Contrasting opinions exist in terms of preferred or ideal management of burst fractures located at the thoracolumbar region without neurological deficit. In 2003, a prospective study was conducted comparing surgical and non-surgical outcomes for patients suffering from thoracolumbar burst fractures without neurologic deficit. Results demonstrated that there was no significant differences between the two groups with respect to pain, return to work, pain and functional disability. Conflicting positions have been found in other studies. With review of these varying positions it is thought principal differences among the reports may be attributed, in part, to variances in follow-up duration among the studies. The authors of the 2003 study wished to conduct a fifteen-twenty year follow-up of their original patients to find out how their results would pan out over a longer term follow-up. They hypothesized that the original findings would be upheld. Nineteen of the original twenty-four patients treated operatively and eighteen of the original twenty-three patients treated non-operatively were contacted and follow-up data was obtained. The average duration of long-term follow-up was 18.6 years.

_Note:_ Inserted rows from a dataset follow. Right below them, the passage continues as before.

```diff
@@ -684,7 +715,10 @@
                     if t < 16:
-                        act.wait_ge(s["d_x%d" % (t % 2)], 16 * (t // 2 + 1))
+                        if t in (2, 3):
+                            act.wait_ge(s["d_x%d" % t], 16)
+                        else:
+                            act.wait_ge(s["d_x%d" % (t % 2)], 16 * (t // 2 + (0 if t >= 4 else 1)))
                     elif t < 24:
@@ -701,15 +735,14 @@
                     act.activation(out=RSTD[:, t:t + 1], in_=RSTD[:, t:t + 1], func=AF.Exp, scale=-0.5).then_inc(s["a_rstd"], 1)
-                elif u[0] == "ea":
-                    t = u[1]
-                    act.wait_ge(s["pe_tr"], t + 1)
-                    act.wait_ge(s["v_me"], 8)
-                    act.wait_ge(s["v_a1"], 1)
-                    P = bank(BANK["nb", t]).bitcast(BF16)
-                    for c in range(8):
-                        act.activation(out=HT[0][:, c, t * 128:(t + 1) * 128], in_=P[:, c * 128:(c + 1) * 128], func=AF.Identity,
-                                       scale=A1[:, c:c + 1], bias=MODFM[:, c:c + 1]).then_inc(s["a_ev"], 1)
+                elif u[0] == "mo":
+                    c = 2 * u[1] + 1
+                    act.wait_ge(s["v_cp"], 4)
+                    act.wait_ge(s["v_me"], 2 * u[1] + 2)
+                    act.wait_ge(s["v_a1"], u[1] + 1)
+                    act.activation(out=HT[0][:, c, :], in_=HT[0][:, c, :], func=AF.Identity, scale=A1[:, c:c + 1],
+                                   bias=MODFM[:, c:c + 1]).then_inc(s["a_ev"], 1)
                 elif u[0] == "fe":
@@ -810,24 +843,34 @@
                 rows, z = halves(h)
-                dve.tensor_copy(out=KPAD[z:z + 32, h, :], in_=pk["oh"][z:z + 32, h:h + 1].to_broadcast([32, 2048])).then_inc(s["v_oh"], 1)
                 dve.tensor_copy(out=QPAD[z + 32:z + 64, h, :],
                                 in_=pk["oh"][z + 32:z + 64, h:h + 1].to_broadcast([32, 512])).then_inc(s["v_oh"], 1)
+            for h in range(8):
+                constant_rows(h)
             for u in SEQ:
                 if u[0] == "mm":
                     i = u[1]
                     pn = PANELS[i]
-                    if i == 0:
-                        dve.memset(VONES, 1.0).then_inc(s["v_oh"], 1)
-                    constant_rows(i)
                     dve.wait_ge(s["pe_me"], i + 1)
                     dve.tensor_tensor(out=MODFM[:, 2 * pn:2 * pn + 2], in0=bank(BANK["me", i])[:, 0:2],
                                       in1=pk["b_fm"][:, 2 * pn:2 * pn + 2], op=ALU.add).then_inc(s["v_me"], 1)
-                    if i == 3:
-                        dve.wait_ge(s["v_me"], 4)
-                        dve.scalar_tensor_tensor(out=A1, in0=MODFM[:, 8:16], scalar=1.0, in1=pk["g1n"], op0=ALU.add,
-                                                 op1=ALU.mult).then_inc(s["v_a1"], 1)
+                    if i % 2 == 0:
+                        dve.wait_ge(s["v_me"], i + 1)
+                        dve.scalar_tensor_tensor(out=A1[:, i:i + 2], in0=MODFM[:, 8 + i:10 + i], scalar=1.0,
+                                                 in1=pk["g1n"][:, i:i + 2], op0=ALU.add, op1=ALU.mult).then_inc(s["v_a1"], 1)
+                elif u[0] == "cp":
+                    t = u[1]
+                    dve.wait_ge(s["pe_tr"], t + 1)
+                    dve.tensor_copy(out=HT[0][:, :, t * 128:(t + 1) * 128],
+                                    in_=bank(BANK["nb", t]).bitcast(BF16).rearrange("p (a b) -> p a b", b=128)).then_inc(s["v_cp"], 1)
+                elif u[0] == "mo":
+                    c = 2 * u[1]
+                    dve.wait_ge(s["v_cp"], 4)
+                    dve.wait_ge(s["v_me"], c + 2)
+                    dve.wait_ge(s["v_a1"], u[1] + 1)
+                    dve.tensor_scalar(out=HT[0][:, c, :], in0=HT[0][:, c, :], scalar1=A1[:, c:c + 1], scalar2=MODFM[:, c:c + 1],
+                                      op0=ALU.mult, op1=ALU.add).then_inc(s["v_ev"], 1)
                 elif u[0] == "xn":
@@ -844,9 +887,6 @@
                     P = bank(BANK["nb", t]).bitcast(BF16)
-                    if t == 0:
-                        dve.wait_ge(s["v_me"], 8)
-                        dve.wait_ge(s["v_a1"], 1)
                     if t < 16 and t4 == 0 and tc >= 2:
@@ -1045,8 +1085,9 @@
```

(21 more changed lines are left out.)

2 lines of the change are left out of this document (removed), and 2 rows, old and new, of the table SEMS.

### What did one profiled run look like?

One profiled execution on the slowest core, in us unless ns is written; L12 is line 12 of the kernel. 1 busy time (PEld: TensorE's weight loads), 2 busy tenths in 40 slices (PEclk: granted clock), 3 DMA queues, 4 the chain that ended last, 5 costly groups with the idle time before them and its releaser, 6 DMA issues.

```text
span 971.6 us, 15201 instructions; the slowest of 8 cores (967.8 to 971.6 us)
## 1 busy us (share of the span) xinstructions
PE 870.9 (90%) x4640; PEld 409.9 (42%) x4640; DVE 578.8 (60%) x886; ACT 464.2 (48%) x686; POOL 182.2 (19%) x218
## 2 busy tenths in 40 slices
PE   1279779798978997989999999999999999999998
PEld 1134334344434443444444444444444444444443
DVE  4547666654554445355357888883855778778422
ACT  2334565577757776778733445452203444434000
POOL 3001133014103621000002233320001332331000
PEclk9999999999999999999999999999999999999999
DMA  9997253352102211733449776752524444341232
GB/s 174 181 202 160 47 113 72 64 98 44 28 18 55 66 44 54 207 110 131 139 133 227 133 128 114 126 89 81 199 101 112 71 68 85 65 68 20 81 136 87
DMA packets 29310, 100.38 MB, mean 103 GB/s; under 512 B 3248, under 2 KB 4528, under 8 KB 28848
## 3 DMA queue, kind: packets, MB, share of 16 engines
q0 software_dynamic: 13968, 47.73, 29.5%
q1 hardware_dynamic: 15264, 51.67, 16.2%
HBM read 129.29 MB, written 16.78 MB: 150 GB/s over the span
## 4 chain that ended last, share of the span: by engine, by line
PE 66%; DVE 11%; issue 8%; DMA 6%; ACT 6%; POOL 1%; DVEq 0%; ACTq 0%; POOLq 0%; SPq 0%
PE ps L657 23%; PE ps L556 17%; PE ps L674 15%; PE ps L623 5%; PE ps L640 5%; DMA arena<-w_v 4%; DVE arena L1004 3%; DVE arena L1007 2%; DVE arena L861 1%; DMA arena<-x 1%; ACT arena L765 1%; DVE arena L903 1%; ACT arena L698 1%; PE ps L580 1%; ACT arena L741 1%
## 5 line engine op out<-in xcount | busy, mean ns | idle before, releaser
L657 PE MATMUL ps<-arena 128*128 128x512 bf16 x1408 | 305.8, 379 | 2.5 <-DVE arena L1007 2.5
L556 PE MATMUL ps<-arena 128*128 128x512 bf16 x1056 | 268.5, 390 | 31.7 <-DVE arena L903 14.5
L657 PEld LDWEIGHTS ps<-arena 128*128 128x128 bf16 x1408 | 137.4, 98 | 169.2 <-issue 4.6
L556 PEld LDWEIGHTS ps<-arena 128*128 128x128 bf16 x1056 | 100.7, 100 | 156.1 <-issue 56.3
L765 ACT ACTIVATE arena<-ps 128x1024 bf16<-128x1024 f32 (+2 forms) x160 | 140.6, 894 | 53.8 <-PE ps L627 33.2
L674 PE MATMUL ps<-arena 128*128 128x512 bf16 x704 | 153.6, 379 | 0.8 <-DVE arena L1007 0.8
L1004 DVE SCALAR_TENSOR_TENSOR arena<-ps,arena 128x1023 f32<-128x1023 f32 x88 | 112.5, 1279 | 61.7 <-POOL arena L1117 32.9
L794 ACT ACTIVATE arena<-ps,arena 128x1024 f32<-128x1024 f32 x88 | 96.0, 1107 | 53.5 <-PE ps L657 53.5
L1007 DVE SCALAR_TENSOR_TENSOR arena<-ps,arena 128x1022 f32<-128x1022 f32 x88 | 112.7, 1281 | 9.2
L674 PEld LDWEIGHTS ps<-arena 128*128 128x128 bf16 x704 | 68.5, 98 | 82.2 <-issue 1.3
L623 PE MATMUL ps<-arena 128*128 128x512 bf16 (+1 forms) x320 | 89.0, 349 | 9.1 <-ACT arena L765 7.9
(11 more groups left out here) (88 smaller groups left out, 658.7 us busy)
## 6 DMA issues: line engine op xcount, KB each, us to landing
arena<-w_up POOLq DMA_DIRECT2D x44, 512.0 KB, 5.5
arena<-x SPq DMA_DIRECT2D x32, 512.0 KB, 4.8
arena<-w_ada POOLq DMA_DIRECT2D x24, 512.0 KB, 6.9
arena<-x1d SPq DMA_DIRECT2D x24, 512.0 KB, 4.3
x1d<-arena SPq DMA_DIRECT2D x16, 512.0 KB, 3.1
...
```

Radiologic findings demonstrated that average kyphosis remained thirteen degrees at long-term follow-up in the operative group. No correlation was found between the final rate of kyphosis and degree of pain reported or disability. In the non-operative treatment group the average kyphosis was fourteen degrees at four-year follow-up and at longer term follow-up the average kyphosis was nineteen degrees. Similar to the surgically treated group, no correlation was found between final kyphosis reported and pain reported or disability.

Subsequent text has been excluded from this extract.